**Task directions:** Beginning with the line below that contains "s4_s, st.s + 1)" and ending with the line that contains "wait(act, s4_s, st.s)", copy every line exactly. Copy nothing else.
*** Opening Data under study ***
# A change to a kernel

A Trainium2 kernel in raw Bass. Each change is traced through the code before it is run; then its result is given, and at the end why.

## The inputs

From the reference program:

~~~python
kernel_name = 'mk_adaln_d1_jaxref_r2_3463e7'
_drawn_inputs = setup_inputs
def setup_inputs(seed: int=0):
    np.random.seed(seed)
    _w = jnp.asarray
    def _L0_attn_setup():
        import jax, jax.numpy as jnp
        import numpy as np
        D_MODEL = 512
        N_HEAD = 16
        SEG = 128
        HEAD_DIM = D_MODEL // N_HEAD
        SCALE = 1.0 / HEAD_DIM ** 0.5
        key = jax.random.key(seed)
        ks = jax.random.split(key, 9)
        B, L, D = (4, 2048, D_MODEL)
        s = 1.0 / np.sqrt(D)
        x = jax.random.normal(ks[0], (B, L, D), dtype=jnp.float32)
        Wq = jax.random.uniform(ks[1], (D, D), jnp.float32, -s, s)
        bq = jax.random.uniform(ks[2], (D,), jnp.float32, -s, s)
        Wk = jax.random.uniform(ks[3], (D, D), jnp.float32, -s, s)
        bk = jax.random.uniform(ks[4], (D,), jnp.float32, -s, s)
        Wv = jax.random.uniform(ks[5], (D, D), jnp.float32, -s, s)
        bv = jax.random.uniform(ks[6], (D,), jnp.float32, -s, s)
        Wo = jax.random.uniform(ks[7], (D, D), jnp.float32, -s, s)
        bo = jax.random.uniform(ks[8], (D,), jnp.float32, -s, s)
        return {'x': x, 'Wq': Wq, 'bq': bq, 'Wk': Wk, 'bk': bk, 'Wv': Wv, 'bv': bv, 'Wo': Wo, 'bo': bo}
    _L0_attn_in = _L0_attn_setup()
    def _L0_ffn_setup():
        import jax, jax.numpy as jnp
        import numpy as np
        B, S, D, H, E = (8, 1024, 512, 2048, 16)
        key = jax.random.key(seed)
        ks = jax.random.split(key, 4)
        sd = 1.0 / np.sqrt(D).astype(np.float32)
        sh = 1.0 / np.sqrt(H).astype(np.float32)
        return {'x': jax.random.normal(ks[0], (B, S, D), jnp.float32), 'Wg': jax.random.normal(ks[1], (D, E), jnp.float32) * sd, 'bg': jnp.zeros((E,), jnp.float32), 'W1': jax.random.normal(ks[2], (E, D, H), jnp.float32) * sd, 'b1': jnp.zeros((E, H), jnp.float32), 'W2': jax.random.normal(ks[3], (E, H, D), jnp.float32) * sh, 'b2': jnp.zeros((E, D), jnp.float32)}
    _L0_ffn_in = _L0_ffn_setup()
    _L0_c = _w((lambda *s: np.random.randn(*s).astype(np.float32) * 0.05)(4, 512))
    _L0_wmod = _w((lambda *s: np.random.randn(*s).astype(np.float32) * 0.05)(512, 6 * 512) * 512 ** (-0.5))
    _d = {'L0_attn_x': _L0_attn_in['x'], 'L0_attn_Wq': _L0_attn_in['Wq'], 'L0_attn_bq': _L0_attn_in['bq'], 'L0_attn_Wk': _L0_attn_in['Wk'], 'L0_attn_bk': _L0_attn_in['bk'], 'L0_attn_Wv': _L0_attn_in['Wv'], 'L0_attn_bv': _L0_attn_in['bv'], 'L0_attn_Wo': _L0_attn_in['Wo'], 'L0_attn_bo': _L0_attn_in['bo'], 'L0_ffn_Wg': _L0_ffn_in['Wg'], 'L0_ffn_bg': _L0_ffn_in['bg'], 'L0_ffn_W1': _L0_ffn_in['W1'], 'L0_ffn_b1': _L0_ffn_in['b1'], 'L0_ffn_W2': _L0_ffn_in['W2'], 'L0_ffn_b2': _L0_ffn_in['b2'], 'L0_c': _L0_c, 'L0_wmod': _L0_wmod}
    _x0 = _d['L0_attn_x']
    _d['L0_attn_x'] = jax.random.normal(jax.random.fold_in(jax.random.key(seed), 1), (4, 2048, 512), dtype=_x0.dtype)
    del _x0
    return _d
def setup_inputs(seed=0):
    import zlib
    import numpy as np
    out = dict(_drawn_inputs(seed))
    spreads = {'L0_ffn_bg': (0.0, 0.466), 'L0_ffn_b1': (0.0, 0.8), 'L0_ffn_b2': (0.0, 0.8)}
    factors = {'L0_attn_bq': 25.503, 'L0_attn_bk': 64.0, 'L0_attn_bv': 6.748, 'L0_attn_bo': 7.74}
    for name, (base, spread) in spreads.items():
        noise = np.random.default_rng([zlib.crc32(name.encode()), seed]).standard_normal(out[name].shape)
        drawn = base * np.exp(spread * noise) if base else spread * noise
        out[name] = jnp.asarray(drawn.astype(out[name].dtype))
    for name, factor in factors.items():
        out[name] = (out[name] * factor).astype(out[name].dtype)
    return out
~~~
*** Closing Data under study ***
*** Opening Data under study ***
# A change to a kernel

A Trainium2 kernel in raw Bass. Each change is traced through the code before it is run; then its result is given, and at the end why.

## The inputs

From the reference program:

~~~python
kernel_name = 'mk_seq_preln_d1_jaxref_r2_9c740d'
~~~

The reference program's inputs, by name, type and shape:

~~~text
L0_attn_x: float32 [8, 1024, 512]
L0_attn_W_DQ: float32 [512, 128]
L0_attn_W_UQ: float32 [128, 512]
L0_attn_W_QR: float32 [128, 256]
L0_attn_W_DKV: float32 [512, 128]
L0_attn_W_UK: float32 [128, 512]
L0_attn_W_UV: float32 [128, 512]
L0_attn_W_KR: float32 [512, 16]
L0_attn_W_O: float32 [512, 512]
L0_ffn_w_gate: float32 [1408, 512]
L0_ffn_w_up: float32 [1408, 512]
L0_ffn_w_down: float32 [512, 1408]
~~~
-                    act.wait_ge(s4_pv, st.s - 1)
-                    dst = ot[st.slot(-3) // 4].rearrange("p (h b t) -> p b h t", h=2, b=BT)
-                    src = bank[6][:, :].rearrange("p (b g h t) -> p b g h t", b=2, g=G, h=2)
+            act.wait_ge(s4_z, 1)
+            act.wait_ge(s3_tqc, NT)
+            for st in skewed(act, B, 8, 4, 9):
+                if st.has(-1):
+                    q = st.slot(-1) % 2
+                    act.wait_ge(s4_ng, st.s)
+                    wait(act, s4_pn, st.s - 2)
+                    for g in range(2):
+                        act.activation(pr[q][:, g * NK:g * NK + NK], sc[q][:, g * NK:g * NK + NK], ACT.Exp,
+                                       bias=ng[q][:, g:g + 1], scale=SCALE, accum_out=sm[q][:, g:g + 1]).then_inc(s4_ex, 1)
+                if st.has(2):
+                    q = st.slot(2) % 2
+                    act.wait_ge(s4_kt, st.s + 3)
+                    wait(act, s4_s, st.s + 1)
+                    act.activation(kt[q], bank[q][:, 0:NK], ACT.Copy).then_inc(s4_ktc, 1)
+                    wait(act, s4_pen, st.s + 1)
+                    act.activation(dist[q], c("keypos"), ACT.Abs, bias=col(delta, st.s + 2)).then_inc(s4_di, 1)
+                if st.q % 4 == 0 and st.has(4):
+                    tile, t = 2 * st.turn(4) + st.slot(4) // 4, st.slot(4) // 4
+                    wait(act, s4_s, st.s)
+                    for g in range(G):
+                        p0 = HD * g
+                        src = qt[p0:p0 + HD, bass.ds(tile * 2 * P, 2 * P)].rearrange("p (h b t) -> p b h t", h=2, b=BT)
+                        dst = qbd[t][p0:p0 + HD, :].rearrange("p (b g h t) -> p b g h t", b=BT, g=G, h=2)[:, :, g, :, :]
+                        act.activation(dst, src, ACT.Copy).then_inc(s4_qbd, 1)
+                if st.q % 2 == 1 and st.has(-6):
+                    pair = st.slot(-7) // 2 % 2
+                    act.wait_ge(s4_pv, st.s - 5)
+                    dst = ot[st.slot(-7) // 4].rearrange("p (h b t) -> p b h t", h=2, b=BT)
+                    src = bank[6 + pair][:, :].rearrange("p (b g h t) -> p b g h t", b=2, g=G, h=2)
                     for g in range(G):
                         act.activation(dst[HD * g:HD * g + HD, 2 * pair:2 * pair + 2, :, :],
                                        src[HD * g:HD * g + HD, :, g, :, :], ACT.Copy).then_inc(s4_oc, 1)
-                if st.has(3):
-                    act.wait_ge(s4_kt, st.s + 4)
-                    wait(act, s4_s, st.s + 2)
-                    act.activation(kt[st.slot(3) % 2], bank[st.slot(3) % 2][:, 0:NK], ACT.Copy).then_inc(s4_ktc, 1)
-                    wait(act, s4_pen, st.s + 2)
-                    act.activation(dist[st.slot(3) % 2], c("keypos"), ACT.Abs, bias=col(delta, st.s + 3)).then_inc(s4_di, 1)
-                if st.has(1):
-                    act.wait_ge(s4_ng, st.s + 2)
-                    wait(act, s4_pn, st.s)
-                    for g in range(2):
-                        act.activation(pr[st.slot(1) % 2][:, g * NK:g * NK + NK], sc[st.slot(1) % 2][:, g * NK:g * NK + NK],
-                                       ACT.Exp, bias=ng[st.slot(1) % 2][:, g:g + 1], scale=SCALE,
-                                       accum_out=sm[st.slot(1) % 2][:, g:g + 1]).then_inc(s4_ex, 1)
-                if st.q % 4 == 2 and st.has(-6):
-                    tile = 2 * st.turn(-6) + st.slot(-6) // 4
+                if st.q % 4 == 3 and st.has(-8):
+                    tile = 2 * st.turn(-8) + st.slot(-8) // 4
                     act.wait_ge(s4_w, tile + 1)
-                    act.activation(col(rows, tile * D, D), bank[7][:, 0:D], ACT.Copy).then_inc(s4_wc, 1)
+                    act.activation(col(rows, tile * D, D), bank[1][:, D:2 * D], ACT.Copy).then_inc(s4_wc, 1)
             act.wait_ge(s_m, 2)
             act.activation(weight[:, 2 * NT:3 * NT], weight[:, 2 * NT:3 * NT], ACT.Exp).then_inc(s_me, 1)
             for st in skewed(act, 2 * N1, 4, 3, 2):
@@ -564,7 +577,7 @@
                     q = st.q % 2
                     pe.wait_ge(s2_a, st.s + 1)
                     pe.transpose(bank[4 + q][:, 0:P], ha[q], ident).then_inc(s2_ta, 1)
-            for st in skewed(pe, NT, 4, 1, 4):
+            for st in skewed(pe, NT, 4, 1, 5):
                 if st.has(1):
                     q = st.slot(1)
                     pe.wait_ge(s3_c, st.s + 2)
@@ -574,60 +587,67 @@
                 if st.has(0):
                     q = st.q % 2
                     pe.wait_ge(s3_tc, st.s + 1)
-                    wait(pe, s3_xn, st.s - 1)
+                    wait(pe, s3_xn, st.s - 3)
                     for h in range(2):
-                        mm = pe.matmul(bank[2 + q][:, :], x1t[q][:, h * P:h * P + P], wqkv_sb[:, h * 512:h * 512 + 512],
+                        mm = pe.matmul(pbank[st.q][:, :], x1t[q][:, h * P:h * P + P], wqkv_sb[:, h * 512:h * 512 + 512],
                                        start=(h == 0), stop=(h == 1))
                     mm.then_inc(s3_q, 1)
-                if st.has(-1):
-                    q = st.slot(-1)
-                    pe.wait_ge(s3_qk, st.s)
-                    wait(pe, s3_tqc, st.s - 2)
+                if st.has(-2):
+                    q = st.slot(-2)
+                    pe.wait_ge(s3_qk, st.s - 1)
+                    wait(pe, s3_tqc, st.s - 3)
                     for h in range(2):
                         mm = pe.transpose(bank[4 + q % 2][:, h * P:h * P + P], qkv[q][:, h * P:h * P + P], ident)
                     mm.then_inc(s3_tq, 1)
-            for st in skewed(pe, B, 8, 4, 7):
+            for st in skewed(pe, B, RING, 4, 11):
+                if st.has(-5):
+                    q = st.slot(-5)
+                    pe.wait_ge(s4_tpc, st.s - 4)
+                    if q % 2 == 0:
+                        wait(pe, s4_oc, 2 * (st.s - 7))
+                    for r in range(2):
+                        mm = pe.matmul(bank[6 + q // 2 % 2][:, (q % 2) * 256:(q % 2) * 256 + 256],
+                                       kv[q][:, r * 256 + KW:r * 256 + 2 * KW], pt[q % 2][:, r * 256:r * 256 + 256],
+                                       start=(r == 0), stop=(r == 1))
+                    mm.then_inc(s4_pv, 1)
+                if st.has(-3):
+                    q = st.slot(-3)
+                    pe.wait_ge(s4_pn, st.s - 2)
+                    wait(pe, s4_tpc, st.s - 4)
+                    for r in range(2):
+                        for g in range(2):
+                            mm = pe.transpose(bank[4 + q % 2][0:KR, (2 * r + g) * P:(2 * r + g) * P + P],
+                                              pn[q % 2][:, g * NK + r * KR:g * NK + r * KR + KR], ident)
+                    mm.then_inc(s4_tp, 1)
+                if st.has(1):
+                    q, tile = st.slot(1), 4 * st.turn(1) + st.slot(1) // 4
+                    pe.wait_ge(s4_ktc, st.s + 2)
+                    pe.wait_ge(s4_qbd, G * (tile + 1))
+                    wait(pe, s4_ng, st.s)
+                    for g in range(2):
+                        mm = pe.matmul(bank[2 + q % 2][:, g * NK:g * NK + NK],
*** Closing Data under study ***
**Task output:**
+                    wait(act, s4_s, st.s + 1)
+                    act.activation(kt[q], bank[q][:, 0:NK], ACT.Copy).then_inc(s4_ktc, 1)
+                    wait(act, s4_pen, st.s + 1)
+                    act.activation(dist[q], c("keypos"), ACT.Abs, bias=col(delta, st.s + 2)).then_inc(s4_di, 1)
+                if st.q % 4 == 0 and st.has(4):
+                    tile, t = 2 * st.turn(4) + st.slot(4) // 4, st.slot(4) // 4
+                    wait(act, s4_s, st.s)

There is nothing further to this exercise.